• **Your instructions**: Please give the listing again in its entirety, exactly as written.

• **Provided material**:
------------------------------------------------------------
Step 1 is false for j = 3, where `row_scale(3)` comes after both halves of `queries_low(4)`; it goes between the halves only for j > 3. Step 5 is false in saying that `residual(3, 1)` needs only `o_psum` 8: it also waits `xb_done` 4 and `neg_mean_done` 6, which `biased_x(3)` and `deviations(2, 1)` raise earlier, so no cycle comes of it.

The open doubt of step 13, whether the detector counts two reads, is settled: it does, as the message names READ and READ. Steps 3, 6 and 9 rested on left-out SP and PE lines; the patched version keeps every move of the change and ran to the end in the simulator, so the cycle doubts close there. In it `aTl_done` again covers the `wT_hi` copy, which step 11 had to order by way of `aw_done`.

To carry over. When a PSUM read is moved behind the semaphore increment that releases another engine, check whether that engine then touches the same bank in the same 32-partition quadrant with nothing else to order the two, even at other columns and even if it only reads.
------------------------------------------------------------
• **Task result**:
Step 1 is false for j = 3, where `row_scale(3)` comes after both halves of `queries_low(4)`; it goes between the halves only for j > 3. Step 5 is false in saying that `residual(3, 1)` needs only `o_psum` 8: it also waits `xb_done` 4 and `neg_mean_done` 6, which `biased_x(3)` and `deviations(2, 1)` raise earlier, so no cycle comes of it.

The open doubt of step 13, whether the detector counts two reads, is settled: it does, as the message names READ and READ. Steps 3, 6 and 9 rested on left-out SP and PE lines; the patched version keeps every move of the change and ran to the end in the simulator, so the cycle doubts close there. In it `aTl_done` again covers the `wT_hi` copy, which step 11 had to order by way of `aw_done`.

To carry over. When a PSUM read is moved behind the semaphore increment that releases another engine, check whether that engine then touches the same bank in the same 32-partition quadrant with nothing else to order the two, even at other columns and even if it only reads.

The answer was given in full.